The UK public sector borrowed £87.7bn last financial year, a full £2.5bn less than the Office for Budget Responsibility expected at the time of the last Budget. Income tax revenues are growing again, which is a good thing, as it suggests that we can expect some sort of pick-up in average earnings growth in the near term. This will all come as very happy news to the Treasury as we head towards the next Budget announcement on 8th July.
National house price growth was 8.5% year-on-year in Q1, still far faster than income growth. And the number of houses built in England over the last year increased to 97k, up from 90k in the previous financial year. Also, there’s little sign that the Bank of England’s will have to step in to rein-in risky mortgage borrowing. In brief, it’s business as usual in the short-term for the UK housing market, even if the longer term housing challenges have not gone away.
Save all your kisses for me
We already knew that the typical worker’s weekly pay rose 0.1% in 2014. Last week, ONS explained why people who had held the same job for over a year saw pay rise 4.1%. People starting jobs are younger and less skilled than those leaving them. Employees staying in a job tend to benefit from rises during the year. And the bargaining power of some people looking for work is limited by the fact that they are unemployed. So, while the difference between stickers and twisters is large, it’s perfectly normal.
Rise Like a Phoenix
Eurozone annual inflation was 0% in April, up from -0.1% in March. So the single currency region has escaped from the lake of deflation, even if it’s not quite reached the familiar shore of inflation either. Although the slow journey out of deflation echoes the relative improvement in general economic activity across the eurozone, the main cause lies more with the weakening downward pull of falling energy prices. So it’s best to keep a sense of perspective. The European Central Bank aims to keep annual price rises near to but below 2%. That’s a long way away. Don’t expect a let-up in its bond-buying programme soon.
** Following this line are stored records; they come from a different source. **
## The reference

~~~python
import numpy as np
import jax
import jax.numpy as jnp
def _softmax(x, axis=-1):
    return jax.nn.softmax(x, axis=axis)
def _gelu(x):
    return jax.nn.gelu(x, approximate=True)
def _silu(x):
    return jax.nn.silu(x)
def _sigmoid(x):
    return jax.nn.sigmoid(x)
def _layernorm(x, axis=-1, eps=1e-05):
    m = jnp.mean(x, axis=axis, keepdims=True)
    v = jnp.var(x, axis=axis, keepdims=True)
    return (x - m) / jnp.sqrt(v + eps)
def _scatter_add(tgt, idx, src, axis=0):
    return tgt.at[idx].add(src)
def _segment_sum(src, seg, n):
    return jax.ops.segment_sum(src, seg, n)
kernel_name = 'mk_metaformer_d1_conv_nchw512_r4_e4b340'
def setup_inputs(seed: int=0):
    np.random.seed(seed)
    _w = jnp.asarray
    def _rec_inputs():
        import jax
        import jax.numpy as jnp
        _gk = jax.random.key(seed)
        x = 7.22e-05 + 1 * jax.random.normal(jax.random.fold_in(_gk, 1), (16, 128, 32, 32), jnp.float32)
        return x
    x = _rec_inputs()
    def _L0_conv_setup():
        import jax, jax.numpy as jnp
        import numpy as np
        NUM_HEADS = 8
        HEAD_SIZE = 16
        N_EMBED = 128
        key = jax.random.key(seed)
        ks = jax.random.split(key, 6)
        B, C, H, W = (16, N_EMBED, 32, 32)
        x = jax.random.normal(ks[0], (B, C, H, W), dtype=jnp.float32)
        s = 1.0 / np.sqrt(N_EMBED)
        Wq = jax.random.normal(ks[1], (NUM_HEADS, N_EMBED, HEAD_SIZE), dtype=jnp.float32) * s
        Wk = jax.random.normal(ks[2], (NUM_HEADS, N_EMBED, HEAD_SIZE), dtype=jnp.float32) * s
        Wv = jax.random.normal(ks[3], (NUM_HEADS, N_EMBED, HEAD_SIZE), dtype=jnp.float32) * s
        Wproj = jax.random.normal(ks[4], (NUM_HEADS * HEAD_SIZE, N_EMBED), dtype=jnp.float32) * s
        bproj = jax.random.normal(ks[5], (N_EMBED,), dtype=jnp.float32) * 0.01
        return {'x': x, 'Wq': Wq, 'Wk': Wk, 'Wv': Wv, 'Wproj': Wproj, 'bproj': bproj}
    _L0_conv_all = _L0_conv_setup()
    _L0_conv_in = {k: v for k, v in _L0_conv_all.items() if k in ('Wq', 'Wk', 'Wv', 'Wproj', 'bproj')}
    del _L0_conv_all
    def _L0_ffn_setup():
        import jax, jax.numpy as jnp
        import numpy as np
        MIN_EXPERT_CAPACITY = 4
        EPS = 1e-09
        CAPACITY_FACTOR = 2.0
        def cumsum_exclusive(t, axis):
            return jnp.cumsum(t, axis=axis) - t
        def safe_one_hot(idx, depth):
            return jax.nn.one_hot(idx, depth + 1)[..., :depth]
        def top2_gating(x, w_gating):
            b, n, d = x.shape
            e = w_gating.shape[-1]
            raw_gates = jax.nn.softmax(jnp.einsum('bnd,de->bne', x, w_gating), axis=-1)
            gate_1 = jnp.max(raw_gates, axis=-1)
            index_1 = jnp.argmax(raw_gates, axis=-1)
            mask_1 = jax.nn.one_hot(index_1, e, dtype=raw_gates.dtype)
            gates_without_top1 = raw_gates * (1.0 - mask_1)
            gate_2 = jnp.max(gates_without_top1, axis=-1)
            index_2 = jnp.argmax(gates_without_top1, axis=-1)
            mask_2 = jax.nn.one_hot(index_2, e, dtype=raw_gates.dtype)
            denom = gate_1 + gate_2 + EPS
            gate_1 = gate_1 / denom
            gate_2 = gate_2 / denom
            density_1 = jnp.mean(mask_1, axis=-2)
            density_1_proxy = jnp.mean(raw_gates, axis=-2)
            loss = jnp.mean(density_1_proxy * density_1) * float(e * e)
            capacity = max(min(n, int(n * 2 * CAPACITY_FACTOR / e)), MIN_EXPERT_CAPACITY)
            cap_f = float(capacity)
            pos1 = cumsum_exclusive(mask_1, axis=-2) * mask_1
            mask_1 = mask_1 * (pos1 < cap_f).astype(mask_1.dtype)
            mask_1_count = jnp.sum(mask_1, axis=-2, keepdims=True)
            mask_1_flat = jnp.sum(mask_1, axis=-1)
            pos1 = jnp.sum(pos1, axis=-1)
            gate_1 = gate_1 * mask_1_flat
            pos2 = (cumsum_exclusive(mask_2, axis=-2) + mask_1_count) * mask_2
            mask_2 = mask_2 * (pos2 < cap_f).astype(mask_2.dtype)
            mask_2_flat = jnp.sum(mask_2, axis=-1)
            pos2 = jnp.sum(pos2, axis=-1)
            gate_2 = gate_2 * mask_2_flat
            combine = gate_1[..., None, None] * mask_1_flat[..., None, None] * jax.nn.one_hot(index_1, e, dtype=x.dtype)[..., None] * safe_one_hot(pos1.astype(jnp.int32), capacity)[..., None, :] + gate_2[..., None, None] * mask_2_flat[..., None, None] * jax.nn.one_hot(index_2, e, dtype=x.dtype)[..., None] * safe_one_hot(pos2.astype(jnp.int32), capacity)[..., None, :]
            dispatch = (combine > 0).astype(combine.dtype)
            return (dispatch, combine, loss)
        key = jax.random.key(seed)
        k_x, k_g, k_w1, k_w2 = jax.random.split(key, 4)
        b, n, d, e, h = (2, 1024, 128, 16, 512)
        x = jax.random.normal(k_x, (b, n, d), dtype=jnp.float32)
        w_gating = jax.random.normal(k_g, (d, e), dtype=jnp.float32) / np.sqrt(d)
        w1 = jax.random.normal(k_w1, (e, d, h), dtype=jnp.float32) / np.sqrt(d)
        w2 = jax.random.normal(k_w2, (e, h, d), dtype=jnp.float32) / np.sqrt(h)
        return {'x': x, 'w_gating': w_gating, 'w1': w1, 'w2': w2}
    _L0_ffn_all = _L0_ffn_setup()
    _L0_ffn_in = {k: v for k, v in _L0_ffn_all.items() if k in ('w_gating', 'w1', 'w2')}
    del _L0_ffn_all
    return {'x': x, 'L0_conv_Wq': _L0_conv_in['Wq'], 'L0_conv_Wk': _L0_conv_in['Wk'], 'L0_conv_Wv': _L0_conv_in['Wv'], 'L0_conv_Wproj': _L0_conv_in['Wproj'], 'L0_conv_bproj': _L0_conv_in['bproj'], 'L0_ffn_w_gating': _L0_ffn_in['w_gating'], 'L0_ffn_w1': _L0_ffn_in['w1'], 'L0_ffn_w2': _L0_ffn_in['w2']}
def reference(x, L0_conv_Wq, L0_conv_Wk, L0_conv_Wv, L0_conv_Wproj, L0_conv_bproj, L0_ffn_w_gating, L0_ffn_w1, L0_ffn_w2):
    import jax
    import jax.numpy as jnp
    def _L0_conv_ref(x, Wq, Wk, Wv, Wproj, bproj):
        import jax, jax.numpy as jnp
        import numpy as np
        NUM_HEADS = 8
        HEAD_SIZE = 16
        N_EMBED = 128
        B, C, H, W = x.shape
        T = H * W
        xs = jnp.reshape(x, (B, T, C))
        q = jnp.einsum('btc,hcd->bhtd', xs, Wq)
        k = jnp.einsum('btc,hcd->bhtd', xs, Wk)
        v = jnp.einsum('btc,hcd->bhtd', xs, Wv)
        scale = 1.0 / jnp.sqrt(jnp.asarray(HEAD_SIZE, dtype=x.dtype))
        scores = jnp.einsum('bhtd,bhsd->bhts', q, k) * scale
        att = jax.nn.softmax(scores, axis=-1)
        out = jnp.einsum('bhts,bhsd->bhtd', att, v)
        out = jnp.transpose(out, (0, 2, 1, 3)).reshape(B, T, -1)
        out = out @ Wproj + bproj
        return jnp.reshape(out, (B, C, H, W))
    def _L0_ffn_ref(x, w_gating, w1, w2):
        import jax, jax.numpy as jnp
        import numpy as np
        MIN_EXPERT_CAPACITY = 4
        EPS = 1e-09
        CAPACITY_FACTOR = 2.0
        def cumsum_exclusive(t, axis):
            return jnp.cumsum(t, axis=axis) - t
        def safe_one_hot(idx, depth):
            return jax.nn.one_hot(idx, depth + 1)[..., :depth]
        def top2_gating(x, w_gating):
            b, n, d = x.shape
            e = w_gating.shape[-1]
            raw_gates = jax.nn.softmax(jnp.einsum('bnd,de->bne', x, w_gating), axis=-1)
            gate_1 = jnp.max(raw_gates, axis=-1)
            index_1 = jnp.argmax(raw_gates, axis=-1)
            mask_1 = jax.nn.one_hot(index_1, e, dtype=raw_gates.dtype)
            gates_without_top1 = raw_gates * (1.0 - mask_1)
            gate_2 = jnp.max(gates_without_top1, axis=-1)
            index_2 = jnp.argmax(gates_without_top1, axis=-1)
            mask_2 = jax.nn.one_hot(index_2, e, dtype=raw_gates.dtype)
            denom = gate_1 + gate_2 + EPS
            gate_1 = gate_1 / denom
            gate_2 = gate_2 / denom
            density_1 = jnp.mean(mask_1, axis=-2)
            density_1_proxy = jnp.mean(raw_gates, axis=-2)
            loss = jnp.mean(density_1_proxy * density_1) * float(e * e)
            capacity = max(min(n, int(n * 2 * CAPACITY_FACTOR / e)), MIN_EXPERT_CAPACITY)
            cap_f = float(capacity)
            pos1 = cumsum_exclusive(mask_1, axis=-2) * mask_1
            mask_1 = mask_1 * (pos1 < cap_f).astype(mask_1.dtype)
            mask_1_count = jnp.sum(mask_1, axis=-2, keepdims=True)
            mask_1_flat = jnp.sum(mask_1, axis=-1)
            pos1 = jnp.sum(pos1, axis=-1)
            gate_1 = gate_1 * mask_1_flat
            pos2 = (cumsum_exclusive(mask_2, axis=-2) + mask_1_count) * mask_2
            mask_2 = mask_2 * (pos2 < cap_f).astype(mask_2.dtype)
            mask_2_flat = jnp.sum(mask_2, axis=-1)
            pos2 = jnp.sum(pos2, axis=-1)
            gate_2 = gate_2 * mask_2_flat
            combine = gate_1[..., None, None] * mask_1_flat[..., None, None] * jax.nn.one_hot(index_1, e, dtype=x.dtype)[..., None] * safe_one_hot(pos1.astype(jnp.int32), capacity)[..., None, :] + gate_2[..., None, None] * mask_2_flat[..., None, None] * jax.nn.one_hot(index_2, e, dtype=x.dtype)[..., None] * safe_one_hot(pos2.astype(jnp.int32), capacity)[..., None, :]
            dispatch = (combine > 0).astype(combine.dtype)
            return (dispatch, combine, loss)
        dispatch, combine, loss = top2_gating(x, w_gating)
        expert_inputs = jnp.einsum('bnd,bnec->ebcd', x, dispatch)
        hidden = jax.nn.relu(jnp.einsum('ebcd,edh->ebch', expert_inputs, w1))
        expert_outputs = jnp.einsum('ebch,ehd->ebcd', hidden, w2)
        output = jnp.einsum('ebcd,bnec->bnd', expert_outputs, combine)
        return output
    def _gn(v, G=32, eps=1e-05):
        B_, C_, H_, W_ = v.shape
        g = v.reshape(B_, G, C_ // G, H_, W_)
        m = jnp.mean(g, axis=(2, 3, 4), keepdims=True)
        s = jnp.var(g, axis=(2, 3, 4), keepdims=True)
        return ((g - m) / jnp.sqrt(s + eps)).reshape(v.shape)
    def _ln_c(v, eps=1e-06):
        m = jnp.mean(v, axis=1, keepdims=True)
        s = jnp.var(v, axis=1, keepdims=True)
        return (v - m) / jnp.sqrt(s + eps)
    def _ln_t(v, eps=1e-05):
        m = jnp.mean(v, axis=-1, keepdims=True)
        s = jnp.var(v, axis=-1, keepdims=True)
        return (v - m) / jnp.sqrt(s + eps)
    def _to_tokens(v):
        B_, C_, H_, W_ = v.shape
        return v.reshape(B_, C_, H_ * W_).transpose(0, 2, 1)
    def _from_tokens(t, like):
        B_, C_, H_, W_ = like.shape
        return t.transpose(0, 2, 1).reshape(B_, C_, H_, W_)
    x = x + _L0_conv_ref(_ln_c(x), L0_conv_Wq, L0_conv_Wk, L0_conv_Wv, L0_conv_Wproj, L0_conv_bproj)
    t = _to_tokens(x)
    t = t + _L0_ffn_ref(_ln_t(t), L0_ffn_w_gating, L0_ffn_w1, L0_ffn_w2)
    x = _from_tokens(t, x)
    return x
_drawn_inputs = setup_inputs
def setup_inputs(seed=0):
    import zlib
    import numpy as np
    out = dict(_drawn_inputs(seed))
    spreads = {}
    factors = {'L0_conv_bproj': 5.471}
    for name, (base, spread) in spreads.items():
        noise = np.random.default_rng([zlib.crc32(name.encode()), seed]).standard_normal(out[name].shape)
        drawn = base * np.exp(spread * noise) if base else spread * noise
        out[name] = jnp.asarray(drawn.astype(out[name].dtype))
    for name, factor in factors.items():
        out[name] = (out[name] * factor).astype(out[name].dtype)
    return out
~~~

Although business activity in eurozone slowed a little in May, firms want to increase staff. The eurozone composite Purchasing Managers’ Index slipped to 53.4 in May, from the slightly higher 53.9 in April, still nicely above the neutral 50-mark. The region’s makers are reporting stronger business, while the services sector slowed. But the most welcome news was that firms are hiring staff at the fastest pace in three years. What’s often overlooked is that while productivity is important, what really matters in the short-term, especially for the eurozone, is jobs dear boy, jobs.
Hold me now
The last time the Fed raised interest rates George W Bush was a first term President and Greece was winning Europe’s football championship. Neither of these is likely to happen again and we’ll wait a while yet before the Fed hikes. The minutes of its April meeting showed members concerned about the recent weakening performance. They put that down mainly to one-off factors but niggles remained that something more troubling is at work. With inflation still quiescent markets believe rates will remain on hold until December.